"Whose is it?" Bunny wanted to know. "I found it, didn't I?"

"Yes, but we must try to learn to whom it belongs, and give it back," Uncle Tad went on. "They may give a reward for it, and then you would have real money."

Bunny could not understand this, nor could Sue. If you found a thing why couldn't you keep it? the little boy wondered. Also when something looked so much like money, as this gold and green paper looked like nice new bills from the bank, why couldn't some of it be spent for candy? Bunny and Sue wondered about this.

But when Prince was driven across the tracks to the freight depot, and when Bunny Brown and his sister Sue were given some pennies by Uncle Tad and allowed to go to a near-by store while the boxes of motor boat parts were being loaded into the sleigh, the two children forgot all about the oil stock paper. They were more interested in getting the kind of candy they wanted.

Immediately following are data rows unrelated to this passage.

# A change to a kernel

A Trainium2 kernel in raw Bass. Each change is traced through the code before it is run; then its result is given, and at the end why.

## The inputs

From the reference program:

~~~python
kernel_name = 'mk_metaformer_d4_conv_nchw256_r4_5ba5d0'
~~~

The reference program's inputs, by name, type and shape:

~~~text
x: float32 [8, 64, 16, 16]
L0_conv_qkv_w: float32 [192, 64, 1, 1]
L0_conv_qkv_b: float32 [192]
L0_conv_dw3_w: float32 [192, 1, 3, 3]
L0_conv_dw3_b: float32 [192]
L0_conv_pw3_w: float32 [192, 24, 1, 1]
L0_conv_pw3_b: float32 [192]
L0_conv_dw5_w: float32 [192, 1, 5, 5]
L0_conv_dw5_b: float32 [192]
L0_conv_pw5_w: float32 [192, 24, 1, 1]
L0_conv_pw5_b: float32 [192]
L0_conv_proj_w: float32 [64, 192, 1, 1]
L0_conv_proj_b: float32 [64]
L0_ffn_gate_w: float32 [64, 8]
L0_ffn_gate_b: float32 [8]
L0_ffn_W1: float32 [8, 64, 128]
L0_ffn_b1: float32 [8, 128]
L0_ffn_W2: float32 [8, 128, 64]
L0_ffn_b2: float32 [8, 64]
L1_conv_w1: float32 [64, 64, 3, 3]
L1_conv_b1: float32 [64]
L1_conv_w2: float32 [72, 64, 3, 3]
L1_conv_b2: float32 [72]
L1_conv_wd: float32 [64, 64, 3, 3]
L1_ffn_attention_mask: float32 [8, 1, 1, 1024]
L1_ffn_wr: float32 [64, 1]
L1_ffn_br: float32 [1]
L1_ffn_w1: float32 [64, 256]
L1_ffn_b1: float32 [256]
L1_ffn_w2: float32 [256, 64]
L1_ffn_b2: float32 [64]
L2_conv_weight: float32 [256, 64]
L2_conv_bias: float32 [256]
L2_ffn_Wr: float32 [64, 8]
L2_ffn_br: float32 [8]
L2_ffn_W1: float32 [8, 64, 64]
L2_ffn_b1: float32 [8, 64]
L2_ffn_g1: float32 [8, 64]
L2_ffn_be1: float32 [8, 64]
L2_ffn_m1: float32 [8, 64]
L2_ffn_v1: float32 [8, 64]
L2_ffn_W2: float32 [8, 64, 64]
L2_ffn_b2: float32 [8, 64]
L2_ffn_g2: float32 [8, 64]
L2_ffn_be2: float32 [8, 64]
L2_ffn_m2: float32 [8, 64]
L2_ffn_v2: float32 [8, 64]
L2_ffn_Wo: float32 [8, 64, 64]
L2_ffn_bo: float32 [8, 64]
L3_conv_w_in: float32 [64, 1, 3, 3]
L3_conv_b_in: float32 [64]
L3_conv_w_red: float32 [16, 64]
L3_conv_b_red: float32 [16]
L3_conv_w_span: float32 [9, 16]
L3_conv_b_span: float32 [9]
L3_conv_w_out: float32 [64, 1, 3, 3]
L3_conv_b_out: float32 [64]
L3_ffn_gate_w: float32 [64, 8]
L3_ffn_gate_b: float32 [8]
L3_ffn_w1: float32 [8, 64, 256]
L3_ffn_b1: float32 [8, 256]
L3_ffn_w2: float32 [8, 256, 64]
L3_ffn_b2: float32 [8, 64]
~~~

"Wouldn't it be nice, Bunny," said Sue, as she chewed a red gumdrop, "if you'd get a lot of money so we could spend it in Florida?"

"Course it would be nice," her brother agreed. "But where shall I get a lot of money?" and he bit the end off a stick of cocoanut candy.

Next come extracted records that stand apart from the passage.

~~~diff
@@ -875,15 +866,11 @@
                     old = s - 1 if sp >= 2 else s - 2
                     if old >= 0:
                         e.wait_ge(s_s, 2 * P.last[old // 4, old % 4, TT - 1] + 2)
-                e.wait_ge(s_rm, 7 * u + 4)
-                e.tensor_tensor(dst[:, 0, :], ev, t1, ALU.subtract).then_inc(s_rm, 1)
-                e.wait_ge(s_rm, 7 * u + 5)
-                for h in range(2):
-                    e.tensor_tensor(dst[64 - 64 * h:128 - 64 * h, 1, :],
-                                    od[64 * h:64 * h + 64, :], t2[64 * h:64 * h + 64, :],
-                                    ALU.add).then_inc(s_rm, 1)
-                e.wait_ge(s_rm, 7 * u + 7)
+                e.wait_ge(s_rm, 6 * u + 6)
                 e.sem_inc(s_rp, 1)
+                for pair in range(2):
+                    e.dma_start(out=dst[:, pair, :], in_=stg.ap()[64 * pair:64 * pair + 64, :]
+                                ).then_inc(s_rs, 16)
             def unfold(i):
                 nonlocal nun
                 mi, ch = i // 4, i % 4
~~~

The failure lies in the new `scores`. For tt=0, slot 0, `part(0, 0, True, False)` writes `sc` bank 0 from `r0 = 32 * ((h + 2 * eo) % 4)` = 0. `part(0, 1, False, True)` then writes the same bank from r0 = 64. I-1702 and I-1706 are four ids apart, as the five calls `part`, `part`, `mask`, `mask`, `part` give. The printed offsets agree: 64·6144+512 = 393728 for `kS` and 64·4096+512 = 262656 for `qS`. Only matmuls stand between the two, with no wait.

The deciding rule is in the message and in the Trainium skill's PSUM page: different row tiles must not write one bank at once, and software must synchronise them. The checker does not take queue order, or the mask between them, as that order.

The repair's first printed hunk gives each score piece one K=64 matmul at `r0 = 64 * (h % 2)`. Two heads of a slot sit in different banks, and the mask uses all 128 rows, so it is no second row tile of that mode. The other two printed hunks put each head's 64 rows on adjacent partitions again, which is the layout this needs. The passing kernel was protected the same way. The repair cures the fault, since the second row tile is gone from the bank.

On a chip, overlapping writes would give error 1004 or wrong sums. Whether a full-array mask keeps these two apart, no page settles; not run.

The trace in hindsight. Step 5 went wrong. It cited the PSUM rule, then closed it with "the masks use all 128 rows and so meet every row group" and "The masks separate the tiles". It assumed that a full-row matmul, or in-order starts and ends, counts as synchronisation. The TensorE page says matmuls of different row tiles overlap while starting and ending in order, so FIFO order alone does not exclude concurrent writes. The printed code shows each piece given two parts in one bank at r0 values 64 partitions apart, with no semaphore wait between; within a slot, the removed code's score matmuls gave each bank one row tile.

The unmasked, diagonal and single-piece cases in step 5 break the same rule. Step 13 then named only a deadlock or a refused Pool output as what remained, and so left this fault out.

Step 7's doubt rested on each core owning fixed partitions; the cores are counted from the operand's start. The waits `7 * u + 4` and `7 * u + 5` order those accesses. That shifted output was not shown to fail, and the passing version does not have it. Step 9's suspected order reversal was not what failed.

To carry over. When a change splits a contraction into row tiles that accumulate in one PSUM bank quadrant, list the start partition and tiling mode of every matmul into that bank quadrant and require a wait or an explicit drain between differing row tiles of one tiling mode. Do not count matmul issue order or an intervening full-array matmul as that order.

"You might get it from that stiff thing you found," went on Sue. "But I don't think it's very stiff. I saw Uncle Tad bend it when he put it in his pocket."

"Oh, you mean that stiff cut," laughed Bunny, as he remembered the paper he had picked up in the snow. "Isn't it a funny name, Sue—stiff cut? I s'pose somebody cut the paper. But it isn't very stiff if you can bend it."

Of course Bunny and Sue did not get the name just right, but then, as they didn't understand about certificates and oil stock, there is no use in worrying over the matter.

Uncle Tad and the freight man finished putting into the sleigh the different boxes for Daddy Brown's motor boat in which Bunker Blue often went out after fish in the summer, sometimes taking Bunny and Sue with him. By this time the two children came back from the candy store and got in the sleigh.